Activity: For the word "beside", copy every line of the material that includes it.

• • • • • • •

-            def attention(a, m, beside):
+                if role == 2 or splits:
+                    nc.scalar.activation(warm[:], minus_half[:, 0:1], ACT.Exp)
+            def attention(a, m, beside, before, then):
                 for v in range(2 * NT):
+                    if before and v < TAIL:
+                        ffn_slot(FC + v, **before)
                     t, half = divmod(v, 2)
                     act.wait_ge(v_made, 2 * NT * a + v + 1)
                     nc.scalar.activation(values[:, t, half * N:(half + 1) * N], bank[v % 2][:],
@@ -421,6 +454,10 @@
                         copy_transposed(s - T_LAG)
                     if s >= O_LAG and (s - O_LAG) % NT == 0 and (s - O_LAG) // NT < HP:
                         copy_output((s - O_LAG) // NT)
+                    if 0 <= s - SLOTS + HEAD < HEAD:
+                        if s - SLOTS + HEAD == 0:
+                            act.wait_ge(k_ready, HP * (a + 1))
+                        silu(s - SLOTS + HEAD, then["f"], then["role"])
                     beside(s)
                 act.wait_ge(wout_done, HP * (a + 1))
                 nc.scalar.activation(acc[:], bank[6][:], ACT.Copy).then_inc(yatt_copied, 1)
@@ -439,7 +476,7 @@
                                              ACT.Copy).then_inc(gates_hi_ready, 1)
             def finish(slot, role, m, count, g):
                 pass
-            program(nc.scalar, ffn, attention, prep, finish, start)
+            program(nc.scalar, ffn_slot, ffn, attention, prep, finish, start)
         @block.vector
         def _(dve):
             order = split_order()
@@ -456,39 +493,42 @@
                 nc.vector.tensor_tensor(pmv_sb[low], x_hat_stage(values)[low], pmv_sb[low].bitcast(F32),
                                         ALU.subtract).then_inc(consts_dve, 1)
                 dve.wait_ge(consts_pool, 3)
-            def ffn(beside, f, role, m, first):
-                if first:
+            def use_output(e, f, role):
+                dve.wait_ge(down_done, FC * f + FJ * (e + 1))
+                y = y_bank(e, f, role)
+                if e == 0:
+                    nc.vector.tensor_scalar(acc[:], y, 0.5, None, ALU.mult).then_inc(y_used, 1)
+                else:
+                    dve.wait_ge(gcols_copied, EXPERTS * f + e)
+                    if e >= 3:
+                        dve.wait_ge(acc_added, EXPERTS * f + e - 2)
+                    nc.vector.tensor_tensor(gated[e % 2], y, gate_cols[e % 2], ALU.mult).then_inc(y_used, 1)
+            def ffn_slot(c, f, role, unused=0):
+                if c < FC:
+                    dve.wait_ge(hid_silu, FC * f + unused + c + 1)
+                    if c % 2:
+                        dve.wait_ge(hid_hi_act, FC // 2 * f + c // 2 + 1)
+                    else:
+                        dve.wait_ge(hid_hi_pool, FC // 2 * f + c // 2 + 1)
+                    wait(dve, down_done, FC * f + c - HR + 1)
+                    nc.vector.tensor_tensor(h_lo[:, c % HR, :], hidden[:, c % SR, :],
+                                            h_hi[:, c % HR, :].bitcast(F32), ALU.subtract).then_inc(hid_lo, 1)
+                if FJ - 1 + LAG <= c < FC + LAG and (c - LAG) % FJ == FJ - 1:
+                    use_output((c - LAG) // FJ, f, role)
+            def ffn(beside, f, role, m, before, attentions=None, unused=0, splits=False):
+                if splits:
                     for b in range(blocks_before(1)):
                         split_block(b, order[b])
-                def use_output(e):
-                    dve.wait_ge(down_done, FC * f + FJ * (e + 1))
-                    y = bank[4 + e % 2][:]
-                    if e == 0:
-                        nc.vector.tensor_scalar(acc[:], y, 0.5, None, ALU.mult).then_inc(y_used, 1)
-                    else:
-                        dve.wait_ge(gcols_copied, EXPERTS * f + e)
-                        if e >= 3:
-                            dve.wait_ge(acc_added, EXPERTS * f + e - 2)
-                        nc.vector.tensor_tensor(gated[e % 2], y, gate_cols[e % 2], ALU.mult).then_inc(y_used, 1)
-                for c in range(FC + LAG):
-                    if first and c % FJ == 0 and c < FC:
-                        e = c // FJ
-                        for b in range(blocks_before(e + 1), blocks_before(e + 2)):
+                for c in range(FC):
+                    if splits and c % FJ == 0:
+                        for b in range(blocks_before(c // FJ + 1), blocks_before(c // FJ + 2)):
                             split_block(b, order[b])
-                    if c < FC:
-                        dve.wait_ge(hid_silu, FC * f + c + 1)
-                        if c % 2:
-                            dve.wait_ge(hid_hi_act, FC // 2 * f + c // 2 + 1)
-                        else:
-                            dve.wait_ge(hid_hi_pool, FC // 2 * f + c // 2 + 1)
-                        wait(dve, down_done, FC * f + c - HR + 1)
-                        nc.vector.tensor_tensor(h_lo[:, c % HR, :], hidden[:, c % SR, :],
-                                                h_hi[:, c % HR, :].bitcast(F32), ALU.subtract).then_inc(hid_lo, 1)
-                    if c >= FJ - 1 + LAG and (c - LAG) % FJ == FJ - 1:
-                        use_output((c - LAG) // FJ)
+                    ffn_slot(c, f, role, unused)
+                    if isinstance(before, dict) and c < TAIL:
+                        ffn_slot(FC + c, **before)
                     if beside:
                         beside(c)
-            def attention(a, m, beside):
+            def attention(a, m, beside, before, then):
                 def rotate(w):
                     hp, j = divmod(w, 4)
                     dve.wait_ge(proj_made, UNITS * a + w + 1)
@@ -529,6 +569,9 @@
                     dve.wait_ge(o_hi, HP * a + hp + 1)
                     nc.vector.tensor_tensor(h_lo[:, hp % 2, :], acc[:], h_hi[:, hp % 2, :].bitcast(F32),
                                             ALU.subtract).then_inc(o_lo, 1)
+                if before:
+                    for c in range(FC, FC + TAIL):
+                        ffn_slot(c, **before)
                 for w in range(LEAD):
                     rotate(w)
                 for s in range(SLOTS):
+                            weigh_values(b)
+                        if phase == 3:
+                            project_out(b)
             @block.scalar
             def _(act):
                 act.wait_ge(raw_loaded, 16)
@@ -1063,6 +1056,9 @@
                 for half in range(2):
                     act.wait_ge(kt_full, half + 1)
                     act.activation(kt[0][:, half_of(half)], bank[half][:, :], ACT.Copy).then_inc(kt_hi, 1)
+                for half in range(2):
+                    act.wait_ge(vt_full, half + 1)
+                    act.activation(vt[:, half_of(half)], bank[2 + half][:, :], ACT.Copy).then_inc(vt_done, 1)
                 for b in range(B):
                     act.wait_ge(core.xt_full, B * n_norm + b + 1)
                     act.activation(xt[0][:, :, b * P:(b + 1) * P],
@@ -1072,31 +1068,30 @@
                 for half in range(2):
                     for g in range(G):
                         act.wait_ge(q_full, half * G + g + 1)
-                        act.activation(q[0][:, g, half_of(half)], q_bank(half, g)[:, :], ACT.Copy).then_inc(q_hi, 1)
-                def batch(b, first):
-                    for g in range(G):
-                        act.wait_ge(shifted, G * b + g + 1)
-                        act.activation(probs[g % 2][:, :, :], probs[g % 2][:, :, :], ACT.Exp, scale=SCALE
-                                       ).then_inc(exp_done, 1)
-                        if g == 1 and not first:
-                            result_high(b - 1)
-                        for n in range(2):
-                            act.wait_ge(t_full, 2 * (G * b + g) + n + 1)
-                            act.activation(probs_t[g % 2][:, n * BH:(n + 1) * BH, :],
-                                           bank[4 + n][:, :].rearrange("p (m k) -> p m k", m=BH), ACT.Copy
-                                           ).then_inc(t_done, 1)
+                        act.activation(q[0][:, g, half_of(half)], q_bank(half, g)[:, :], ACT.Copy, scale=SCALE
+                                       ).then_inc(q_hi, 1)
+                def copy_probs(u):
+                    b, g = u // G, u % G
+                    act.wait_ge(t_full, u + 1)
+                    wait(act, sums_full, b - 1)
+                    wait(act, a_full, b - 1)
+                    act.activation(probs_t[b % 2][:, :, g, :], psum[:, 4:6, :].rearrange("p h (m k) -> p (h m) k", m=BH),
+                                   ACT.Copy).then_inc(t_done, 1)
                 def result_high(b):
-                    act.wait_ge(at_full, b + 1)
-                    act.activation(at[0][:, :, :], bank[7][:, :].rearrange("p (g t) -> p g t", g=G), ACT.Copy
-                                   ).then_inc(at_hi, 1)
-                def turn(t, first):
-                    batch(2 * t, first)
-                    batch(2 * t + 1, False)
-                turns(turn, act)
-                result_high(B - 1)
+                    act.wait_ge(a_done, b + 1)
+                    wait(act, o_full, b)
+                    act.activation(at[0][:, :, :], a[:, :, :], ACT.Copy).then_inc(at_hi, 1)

• • • • • • •

The answer:
-            def attention(a, m, beside):
+            def attention(a, m, beside, before, then):
                     beside(s)
-            def ffn(beside, f, role, m, first):
+            def ffn(beside, f, role, m, before, attentions=None, unused=0, splits=False):
                     if beside:
                         beside(c)
-            def attention(a, m, beside):
+            def attention(a, m, beside, before, then):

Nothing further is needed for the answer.